The recipient of the 2017 award for the best doctoral dissertation completed at a Canadian university in the field of Human-Computer Interaction is Dr. Michael Glueck.
His dissertation, Ontology-based Context in Visualizations to Facilitate Sensemaking: Case Studies of Phenotype Comparisons, explores the development of visualization technologies, with a particular focus on improving the understanding of very large data sets using ontologies. Particularly striking is the analytical framework he applies to underlying data, enabled by ontologies, and the understanding that framework provides. This had a dual impact: it produced tools that have been used to conduct and publish scientific work by clinicians and scientists, which has helped advance knowledge in fields such as neuroscience; more importantly, it made a series of important advances in the state of the art for information visualization and HCI.
The tools that Glueck developed support a variety of novel visualization techniques using ontologies that explicitly formalize domain knowledge as concepts, entities, and relations. Ontologies are represented by directed acyclic graphs (DAGs) to aid in sensemaking by visualizing data in the context of domain knowledge.
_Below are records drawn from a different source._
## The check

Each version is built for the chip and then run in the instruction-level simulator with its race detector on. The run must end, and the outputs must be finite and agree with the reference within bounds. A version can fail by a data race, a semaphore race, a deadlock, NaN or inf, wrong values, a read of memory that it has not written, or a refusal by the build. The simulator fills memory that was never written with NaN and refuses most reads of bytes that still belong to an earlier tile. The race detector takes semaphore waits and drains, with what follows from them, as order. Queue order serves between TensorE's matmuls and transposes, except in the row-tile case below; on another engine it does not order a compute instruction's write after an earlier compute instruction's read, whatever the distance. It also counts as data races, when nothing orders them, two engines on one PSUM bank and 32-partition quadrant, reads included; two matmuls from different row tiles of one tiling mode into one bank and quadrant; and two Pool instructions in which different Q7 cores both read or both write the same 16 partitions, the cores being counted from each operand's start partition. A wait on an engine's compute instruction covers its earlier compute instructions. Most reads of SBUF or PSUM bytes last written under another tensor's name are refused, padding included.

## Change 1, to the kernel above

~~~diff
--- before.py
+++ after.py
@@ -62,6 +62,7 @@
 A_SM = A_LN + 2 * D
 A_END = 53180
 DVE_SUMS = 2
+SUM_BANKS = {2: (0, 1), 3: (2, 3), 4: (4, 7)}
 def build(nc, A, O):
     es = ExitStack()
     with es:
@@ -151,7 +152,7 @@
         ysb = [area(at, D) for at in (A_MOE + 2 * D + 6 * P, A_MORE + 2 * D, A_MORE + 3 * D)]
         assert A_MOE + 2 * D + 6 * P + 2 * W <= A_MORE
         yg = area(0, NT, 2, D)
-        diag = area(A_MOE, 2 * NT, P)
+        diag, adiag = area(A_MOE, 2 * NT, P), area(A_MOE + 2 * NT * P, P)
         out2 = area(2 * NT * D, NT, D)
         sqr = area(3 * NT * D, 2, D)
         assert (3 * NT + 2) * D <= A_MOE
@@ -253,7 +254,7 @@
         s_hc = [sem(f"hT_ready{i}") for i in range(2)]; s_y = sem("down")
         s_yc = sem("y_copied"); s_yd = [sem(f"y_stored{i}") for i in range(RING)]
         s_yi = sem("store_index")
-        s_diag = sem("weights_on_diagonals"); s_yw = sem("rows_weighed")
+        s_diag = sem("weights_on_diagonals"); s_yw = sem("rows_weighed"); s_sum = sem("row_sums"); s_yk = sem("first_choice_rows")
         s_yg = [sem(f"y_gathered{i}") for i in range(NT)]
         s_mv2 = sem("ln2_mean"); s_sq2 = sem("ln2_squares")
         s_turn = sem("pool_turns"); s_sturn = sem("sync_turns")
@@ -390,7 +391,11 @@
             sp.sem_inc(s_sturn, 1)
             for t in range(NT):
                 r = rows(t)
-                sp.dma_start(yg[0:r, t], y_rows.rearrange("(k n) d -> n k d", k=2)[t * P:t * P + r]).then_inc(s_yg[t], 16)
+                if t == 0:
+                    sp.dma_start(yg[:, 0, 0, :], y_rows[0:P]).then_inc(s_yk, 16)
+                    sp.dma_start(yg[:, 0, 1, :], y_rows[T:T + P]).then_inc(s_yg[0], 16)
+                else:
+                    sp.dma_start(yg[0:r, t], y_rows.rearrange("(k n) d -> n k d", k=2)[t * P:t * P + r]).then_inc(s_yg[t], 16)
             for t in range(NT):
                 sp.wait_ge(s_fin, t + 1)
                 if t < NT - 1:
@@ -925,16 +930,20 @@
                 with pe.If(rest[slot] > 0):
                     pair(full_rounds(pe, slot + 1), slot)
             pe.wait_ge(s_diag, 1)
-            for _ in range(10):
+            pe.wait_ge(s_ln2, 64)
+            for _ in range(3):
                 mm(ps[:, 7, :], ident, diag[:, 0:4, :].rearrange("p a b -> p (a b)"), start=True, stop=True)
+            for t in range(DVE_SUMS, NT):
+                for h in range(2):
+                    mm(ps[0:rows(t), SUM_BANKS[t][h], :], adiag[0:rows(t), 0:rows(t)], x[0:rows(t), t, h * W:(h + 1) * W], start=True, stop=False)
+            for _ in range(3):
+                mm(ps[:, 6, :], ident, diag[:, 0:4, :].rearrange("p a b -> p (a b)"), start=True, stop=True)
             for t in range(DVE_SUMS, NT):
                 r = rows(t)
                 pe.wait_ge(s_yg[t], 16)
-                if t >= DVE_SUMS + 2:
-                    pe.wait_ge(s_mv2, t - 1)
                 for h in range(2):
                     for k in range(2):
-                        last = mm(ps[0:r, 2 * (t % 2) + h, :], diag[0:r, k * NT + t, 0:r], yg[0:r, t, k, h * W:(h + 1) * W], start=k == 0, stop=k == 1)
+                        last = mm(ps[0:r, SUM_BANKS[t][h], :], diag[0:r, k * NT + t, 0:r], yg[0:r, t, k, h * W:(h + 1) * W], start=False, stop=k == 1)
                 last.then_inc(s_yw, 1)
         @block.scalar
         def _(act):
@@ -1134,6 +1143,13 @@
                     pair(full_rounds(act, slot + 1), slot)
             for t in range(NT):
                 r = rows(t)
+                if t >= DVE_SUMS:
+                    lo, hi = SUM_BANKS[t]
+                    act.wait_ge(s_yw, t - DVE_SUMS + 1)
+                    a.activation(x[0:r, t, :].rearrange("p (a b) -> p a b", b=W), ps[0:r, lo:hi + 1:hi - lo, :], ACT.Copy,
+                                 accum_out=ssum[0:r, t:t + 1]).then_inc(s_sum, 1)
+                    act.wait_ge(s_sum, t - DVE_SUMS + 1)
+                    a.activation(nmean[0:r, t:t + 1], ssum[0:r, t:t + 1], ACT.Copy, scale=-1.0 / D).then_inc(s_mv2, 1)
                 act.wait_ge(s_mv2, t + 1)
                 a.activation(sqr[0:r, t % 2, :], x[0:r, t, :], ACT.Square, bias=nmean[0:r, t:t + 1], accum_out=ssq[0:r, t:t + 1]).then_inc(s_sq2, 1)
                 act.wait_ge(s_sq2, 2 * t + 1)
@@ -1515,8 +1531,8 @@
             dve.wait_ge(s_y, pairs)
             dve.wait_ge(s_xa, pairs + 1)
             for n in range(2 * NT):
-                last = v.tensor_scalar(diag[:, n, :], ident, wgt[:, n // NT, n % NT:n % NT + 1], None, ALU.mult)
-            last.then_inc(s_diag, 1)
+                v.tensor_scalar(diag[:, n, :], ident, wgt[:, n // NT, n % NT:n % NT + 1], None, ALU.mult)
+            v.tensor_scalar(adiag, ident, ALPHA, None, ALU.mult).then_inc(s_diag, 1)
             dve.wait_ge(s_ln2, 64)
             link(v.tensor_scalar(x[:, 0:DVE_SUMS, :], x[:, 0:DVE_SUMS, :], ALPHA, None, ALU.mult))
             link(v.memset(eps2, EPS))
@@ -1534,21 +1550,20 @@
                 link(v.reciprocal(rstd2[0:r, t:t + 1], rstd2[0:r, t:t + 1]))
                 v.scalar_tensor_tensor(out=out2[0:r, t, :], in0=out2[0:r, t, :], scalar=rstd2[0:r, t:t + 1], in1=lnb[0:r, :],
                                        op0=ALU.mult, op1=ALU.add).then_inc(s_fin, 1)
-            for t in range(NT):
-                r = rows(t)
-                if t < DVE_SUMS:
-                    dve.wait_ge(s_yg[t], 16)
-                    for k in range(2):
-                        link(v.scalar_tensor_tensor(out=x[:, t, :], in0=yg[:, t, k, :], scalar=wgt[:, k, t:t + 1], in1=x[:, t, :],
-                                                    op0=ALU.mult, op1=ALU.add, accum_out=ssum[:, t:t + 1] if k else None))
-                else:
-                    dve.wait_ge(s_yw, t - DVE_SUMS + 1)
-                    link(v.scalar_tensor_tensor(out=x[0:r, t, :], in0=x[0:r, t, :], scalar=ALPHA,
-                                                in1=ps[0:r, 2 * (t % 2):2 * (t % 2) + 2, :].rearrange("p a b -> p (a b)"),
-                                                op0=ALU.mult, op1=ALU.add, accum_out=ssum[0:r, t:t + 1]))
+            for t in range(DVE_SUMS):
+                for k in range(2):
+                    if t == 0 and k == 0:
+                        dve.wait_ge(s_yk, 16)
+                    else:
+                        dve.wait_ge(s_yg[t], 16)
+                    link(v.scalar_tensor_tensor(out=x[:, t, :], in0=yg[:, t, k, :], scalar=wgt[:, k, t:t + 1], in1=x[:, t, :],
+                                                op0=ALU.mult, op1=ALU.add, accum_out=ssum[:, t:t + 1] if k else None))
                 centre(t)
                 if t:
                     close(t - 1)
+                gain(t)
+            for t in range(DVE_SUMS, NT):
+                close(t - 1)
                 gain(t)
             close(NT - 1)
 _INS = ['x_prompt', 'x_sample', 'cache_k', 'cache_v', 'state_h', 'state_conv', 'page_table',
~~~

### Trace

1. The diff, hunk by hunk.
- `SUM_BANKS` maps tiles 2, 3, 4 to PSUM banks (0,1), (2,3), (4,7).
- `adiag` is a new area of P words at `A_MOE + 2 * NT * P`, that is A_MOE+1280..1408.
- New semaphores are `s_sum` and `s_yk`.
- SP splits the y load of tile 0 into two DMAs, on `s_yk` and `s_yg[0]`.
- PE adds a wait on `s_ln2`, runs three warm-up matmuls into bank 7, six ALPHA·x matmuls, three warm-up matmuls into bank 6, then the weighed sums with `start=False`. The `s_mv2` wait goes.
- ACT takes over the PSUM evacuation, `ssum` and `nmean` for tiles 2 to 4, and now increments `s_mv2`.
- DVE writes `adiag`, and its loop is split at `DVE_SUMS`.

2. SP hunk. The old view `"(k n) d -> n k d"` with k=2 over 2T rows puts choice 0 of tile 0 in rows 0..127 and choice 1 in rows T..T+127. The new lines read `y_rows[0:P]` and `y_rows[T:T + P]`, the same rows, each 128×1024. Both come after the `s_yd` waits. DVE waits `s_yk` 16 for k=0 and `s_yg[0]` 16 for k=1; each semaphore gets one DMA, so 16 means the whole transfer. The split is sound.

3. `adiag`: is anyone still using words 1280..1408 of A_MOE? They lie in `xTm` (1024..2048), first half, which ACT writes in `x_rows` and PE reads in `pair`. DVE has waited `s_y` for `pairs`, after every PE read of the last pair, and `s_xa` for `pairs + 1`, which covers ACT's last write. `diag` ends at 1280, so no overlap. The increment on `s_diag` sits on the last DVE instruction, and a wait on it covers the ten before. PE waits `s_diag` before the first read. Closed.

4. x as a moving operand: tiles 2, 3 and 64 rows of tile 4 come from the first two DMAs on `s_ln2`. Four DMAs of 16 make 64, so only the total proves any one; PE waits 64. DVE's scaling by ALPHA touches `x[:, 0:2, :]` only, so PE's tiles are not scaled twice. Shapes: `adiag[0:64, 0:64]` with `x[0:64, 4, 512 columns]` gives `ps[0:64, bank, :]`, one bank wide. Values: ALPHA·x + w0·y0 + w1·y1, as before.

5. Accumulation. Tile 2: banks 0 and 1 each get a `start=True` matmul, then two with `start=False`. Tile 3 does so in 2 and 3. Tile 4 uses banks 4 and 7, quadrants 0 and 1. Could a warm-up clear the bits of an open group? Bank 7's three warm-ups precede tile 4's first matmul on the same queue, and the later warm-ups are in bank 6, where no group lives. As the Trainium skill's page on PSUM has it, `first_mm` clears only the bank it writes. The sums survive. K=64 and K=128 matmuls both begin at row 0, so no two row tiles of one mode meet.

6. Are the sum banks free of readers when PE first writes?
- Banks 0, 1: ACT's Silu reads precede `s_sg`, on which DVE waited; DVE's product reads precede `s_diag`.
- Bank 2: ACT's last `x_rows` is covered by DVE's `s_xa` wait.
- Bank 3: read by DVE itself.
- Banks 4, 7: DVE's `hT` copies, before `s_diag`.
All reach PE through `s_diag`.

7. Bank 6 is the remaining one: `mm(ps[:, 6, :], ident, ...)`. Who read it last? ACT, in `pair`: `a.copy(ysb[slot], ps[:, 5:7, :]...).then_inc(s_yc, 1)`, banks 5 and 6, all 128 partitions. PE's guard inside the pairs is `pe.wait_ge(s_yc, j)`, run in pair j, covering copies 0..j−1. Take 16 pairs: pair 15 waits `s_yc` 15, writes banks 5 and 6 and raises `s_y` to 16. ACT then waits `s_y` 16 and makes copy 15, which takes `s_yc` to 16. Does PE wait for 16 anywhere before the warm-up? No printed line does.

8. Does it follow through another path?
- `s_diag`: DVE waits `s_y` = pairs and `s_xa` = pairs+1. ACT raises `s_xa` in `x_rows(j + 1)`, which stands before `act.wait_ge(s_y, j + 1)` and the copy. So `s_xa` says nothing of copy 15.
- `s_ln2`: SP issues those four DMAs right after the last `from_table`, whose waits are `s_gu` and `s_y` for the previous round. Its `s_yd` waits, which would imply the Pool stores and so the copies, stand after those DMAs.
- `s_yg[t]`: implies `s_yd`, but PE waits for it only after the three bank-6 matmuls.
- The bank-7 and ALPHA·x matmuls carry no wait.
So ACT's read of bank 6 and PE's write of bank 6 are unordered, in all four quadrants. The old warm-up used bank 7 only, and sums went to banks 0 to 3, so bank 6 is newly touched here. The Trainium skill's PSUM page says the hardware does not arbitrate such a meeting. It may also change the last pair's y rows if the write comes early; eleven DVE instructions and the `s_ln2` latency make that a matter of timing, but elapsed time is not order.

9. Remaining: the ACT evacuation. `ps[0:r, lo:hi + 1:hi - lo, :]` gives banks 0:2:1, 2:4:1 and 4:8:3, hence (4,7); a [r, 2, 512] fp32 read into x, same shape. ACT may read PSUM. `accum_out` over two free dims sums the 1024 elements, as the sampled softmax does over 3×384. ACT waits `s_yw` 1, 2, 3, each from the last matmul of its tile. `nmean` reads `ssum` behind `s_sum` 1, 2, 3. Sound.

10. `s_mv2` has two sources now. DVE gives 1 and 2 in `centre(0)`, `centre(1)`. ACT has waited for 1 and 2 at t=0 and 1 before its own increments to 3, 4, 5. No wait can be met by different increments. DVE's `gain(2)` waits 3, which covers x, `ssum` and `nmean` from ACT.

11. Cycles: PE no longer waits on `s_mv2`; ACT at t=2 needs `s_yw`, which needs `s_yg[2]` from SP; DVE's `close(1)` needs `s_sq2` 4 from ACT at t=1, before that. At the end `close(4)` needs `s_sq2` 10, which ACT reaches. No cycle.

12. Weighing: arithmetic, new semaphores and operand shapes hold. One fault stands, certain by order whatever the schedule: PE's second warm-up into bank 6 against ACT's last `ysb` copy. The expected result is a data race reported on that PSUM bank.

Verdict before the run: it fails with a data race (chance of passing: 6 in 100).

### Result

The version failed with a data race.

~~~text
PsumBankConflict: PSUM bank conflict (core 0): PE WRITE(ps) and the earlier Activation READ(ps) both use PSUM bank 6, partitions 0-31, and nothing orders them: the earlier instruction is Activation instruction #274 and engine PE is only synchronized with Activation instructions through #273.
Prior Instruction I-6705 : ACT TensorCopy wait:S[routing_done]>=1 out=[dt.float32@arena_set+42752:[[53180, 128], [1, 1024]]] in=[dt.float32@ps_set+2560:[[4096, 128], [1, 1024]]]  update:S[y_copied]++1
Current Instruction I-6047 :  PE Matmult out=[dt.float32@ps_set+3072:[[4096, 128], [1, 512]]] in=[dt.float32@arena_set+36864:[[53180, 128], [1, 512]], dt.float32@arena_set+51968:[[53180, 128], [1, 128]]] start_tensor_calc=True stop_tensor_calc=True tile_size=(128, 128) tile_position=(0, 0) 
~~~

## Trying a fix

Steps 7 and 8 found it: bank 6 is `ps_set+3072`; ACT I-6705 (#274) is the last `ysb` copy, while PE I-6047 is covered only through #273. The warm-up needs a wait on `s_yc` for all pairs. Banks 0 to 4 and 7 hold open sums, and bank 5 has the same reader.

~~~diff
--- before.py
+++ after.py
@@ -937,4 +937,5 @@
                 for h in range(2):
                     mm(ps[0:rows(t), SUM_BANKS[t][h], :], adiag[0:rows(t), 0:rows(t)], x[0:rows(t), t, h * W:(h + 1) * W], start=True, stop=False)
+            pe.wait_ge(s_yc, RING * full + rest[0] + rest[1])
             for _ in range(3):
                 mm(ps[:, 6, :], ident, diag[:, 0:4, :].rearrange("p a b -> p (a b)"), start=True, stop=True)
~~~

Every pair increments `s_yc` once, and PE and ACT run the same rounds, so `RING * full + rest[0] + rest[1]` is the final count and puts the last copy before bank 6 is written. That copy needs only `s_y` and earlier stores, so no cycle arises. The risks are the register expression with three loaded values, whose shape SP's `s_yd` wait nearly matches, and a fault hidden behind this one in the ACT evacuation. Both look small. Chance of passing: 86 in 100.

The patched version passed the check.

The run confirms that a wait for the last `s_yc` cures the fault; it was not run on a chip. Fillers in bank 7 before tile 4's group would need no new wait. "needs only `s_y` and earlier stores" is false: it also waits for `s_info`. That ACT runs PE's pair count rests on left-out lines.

The tools enable real-time data entry. A variety of structured representations facilitate comparison and interpretation of patterns and trends in the data. Three case studies with medical domain experts who study phenotypes in genetic diseases produced visualizations that aligned well with the mental models of domain experts, providing evidence of the value of an ontology-based approach.
Michael Glueck completed his doctorate in computer science at the University of Toronto under the supervision of Dr. Daniel Wigdor and Dr. Fanny Chevalier. His bachelor’s and master’s degrees in computer science were also earned at the University of Toronto and his master’s thesis (“A Model of Navigation for Very Large Data Views”)
was supervised by Dr. Wigdor. He received a Michael A. J. Sweeney “best paper” award for a co-authored HCI paper at the Graphics Interface conference in 2013, a best paper award and an honorable mention award for two papers at the ACM CHI 2016 conference, and an honorable mention for a paper at the IEEE VIS (VAST) conference in 2017. During his research he worked at Autodesk Research, where he is currently a Principal Research Scientist.
Michael is the first academic great-grandchild of Bill Buxton’s to win the Best Canadian HCI Dissertation Award. (Daniel Vogel, an academic grandchild of Bill Buxton’s and Michael’s academic uncle, received the award the first year it was offered.)
Funding from an anonymous donor established this award in 2011 in honour of Bill Buxton, a Canadian researcher, designer, and musician who has done much to promote excellence in the field of Human-Computer Interaction, both within Canada and internationally. Bill challenges how academics and practitioners think, and he inspires them to do things differently. He is a true advocate for Human-Computer Interaction.
The award is determined through a juried process by a selection committee consisting of accomplished researchers in Human-Computer Interaction. This year, the jury was Dr. Parmit Chilana (Simon Fraser University), Dr. Tony Tang (University of Calgary), and Dr. Carl Gutwin (University of Saskatchewan) who facilitated the process.